[Extracted data entries]
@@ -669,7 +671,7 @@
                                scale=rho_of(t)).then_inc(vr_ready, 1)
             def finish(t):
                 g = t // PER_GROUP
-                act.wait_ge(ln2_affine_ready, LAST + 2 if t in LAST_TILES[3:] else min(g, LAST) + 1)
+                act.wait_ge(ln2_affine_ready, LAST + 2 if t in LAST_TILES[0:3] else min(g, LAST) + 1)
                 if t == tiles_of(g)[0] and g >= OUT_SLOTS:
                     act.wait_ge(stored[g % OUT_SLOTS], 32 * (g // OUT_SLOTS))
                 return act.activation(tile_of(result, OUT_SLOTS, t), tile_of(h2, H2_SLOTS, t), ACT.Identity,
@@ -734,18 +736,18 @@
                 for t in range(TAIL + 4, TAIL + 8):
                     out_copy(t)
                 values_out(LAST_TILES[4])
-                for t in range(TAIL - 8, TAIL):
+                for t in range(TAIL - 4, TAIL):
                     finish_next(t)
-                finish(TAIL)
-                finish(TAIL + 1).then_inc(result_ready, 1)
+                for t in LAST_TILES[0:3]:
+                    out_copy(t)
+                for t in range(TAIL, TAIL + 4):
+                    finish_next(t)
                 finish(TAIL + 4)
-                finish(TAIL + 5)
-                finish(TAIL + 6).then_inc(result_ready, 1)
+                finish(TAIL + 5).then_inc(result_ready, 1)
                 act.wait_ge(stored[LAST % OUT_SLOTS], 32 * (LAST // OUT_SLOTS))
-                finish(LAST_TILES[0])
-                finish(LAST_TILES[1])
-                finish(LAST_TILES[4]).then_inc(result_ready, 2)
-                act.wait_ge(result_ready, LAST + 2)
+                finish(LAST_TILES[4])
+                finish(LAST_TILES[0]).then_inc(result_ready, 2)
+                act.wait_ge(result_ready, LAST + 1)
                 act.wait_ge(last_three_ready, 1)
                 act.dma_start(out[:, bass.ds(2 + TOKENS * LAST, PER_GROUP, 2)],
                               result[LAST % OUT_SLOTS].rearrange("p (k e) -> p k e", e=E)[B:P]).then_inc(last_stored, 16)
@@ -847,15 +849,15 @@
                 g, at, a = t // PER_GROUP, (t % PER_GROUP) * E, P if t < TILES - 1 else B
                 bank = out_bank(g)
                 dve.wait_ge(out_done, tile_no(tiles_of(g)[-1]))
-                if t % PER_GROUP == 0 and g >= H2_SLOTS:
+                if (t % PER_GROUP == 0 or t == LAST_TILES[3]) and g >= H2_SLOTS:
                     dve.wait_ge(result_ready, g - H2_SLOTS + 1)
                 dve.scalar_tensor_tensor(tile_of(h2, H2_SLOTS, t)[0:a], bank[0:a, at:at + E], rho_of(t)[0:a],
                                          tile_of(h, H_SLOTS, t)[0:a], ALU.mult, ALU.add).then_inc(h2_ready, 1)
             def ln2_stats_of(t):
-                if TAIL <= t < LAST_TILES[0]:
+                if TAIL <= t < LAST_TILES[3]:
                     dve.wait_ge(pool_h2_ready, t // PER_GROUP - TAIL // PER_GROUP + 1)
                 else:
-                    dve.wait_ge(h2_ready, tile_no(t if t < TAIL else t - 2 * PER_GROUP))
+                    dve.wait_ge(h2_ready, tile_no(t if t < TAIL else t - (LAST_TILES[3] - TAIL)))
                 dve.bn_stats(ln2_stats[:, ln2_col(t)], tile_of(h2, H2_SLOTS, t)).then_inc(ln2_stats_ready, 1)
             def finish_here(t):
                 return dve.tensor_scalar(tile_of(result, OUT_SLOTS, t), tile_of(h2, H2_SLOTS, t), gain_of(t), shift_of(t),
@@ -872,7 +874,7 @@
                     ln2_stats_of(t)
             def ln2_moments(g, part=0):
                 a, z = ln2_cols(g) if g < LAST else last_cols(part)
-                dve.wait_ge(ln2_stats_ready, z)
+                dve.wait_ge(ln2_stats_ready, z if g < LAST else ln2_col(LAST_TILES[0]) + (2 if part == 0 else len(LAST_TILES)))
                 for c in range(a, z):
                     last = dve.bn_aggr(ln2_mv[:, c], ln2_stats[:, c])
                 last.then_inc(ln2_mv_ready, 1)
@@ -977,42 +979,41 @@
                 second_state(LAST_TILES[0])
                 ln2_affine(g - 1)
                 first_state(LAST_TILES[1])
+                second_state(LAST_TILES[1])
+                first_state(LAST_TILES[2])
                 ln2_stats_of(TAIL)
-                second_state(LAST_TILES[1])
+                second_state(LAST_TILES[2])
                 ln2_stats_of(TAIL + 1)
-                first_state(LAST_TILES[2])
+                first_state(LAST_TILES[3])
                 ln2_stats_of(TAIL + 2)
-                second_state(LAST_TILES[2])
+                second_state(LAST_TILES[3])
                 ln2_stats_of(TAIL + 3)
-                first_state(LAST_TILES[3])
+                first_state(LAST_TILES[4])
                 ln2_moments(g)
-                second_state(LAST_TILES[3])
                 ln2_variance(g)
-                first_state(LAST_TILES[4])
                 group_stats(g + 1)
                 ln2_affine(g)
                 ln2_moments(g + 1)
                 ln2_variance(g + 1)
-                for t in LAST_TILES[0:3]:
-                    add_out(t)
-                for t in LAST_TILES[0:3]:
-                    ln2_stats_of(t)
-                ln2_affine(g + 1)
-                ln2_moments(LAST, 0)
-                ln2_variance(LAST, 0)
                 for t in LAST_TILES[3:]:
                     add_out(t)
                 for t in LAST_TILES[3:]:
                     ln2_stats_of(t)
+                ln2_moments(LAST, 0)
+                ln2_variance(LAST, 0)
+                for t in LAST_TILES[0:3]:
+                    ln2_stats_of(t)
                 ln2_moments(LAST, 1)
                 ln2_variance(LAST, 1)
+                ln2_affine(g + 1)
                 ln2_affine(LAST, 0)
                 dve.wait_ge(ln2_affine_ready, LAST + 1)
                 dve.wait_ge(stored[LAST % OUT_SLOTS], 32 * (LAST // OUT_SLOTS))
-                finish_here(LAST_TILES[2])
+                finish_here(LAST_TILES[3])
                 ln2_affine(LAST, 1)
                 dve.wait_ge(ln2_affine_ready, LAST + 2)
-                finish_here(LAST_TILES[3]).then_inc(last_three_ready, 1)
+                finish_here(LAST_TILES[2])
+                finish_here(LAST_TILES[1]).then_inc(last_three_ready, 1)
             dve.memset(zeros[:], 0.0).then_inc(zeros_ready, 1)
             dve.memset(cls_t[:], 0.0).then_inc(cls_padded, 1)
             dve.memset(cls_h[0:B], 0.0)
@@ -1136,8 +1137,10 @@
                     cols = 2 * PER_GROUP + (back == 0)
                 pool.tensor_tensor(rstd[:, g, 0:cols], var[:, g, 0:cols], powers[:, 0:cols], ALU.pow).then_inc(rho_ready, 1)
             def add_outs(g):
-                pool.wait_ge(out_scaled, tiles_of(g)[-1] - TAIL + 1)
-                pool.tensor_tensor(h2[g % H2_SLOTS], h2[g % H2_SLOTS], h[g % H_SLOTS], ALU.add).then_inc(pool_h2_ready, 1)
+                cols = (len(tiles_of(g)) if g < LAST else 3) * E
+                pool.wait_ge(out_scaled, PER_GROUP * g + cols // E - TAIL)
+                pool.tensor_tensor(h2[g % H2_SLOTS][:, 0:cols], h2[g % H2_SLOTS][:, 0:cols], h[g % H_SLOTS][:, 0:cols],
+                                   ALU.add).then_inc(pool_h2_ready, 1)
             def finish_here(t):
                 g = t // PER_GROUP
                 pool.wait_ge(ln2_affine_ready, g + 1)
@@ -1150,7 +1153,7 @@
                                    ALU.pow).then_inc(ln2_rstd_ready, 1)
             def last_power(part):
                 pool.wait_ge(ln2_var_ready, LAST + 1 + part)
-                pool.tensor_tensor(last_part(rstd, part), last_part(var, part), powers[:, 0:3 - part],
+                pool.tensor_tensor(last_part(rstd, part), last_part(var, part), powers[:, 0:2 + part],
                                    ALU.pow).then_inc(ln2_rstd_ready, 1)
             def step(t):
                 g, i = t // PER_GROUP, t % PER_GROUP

• [WHAT YOU ARE ASKED TO DO] From the first line of the entries above to the line with "LAST_TILES[3:] else min(g, LAST) + 1)", please return every line exactly, keeping both ends.

• [ANSWER AREA]
@@ -669,7 +671,7 @@
                                scale=rho_of(t)).then_inc(vr_ready, 1)
             def finish(t):
                 g = t // PER_GROUP
-                act.wait_ge(ln2_affine_ready, LAST + 2 if t in LAST_TILES[3:] else min(g, LAST) + 1)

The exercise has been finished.